Given entries
*-*-*

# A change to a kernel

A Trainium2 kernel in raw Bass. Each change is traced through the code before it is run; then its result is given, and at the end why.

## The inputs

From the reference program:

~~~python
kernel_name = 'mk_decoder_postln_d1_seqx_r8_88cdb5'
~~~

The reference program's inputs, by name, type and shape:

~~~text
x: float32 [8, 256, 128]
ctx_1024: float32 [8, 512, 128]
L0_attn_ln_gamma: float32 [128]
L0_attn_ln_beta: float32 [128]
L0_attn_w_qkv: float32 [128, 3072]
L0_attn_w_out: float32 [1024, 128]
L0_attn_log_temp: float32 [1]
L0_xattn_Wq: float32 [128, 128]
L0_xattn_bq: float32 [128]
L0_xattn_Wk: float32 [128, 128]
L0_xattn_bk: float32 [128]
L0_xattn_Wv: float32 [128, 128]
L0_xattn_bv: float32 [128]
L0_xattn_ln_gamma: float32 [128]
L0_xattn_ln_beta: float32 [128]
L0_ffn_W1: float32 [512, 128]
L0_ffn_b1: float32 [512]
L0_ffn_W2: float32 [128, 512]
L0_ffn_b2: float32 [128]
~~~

*-*-*

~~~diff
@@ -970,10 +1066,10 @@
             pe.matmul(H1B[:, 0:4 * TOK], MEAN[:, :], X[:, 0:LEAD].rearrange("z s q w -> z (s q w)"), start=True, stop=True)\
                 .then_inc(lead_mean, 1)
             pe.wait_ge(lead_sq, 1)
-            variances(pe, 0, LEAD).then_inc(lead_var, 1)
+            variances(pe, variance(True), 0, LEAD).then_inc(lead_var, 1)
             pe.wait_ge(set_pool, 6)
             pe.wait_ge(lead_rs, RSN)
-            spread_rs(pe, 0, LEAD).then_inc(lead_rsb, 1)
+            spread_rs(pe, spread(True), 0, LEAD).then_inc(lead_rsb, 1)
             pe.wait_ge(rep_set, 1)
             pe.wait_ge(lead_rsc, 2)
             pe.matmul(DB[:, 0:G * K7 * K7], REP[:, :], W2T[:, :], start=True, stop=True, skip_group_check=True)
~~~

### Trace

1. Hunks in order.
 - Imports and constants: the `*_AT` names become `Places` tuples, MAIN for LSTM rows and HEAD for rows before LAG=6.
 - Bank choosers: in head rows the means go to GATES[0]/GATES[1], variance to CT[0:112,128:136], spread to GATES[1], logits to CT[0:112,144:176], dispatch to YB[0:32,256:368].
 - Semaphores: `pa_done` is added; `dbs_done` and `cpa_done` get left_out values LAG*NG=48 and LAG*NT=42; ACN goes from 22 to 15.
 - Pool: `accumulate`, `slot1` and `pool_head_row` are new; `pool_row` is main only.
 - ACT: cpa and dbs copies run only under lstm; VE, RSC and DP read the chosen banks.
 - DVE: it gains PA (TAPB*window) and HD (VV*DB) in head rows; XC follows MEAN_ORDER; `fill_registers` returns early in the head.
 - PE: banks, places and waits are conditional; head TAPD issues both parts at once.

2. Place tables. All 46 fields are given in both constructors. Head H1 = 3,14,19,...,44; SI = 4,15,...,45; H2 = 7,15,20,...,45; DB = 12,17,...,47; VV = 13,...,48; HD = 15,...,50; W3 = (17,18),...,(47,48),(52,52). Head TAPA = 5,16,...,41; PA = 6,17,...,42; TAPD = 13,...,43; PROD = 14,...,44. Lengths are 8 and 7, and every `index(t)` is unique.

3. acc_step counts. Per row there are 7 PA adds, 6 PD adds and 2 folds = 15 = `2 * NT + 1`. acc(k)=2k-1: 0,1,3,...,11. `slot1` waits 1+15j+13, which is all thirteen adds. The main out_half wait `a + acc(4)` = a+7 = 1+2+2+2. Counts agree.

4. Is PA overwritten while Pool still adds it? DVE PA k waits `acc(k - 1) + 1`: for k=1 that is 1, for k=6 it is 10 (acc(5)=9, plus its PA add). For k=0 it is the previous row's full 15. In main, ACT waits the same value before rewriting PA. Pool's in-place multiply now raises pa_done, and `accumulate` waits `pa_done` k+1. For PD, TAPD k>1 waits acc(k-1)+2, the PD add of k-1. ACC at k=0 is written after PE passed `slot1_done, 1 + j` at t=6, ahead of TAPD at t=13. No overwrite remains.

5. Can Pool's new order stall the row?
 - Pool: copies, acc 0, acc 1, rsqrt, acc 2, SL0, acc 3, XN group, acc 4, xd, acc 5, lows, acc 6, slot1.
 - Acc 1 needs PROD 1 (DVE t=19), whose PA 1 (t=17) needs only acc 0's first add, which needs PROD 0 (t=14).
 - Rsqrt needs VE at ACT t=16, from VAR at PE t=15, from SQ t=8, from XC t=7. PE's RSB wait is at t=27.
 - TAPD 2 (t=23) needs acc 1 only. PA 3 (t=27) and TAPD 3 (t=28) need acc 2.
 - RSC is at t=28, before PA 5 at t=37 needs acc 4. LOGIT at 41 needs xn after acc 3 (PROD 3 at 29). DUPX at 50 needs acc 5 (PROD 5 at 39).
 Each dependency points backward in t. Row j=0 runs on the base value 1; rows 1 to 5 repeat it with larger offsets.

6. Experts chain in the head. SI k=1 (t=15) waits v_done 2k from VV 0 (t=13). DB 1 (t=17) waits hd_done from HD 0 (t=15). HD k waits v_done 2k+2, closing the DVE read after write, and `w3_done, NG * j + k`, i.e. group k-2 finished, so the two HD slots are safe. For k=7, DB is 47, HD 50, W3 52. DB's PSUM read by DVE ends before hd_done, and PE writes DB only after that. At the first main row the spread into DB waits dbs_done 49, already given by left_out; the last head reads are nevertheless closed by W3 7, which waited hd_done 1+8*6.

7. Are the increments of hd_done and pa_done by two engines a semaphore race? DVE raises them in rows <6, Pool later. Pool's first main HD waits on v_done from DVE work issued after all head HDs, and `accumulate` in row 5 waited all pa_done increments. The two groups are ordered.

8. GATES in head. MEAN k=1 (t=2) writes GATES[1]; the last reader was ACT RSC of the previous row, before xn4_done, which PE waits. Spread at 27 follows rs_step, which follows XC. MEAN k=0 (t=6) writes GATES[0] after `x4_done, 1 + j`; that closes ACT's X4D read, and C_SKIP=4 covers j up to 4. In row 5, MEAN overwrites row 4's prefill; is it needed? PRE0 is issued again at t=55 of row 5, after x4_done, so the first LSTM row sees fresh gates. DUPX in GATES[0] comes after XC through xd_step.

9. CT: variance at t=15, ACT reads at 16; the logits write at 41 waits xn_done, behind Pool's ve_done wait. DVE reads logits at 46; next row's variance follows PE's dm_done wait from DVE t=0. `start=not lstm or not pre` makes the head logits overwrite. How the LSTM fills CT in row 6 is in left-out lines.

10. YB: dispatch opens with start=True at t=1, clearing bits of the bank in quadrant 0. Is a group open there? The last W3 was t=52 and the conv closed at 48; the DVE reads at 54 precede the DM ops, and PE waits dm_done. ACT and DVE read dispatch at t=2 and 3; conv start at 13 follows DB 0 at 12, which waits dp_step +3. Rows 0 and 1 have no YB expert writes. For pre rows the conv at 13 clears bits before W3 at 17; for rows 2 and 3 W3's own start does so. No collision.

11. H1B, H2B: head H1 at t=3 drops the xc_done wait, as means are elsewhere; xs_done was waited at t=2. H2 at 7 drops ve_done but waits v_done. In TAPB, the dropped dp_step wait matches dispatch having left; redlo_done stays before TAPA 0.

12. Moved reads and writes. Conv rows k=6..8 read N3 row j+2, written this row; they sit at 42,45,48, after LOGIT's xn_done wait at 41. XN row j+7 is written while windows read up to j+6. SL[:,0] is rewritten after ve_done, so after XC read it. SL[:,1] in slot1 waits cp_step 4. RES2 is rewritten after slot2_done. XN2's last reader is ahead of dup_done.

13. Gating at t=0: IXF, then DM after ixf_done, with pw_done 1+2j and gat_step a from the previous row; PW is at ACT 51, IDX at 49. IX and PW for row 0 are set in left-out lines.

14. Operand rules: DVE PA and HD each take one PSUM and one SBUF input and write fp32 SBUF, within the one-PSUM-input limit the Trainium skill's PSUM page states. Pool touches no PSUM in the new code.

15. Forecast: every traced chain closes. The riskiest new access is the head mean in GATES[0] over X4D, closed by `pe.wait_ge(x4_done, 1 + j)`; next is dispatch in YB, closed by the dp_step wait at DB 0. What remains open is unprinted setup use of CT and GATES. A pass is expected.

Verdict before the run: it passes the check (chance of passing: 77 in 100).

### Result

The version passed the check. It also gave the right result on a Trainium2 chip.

*-*-*

Exercise
Out of the data above, set down the lines from the one with "2. Place tables." to the one with "5. Can Pool's new order stall the row?", both included, exactly as written and with no additions.

Answer section
2. Place tables. All 46 fields are given in both constructors. Head H1 = 3,14,19,...,44; SI = 4,15,...,45; H2 = 7,15,20,...,45; DB = 12,17,...,47; VV = 13,...,48; HD = 15,...,50; W3 = (17,18),...,(47,48),(52,52). Head TAPA = 5,16,...,41; PA = 6,17,...,42; TAPD = 13,...,43; PROD = 14,...,44. Lengths are 8 and 7, and every `index(t)` is unique.

3. acc_step counts. Per row there are 7 PA adds, 6 PD adds and 2 folds = 15 = `2 * NT + 1`. acc(k)=2k-1: 0,1,3,...,11. `slot1` waits 1+15j+13, which is all thirteen adds. The main out_half wait `a + acc(4)` = a+7 = 1+2+2+2. Counts agree.

4. Is PA overwritten while Pool still adds it? DVE PA k waits `acc(k - 1) + 1`: for k=1 that is 1, for k=6 it is 10 (acc(5)=9, plus its PA add). For k=0 it is the previous row's full 15. In main, ACT waits the same value before rewriting PA. Pool's in-place multiply now raises pa_done, and `accumulate` waits `pa_done` k+1. For PD, TAPD k>1 waits acc(k-1)+2, the PD add of k-1. ACC at k=0 is written after PE passed `slot1_done, 1 + j` at t=6, ahead of TAPD at t=13. No overwrite remains.

5. Can Pool's new order stall the row?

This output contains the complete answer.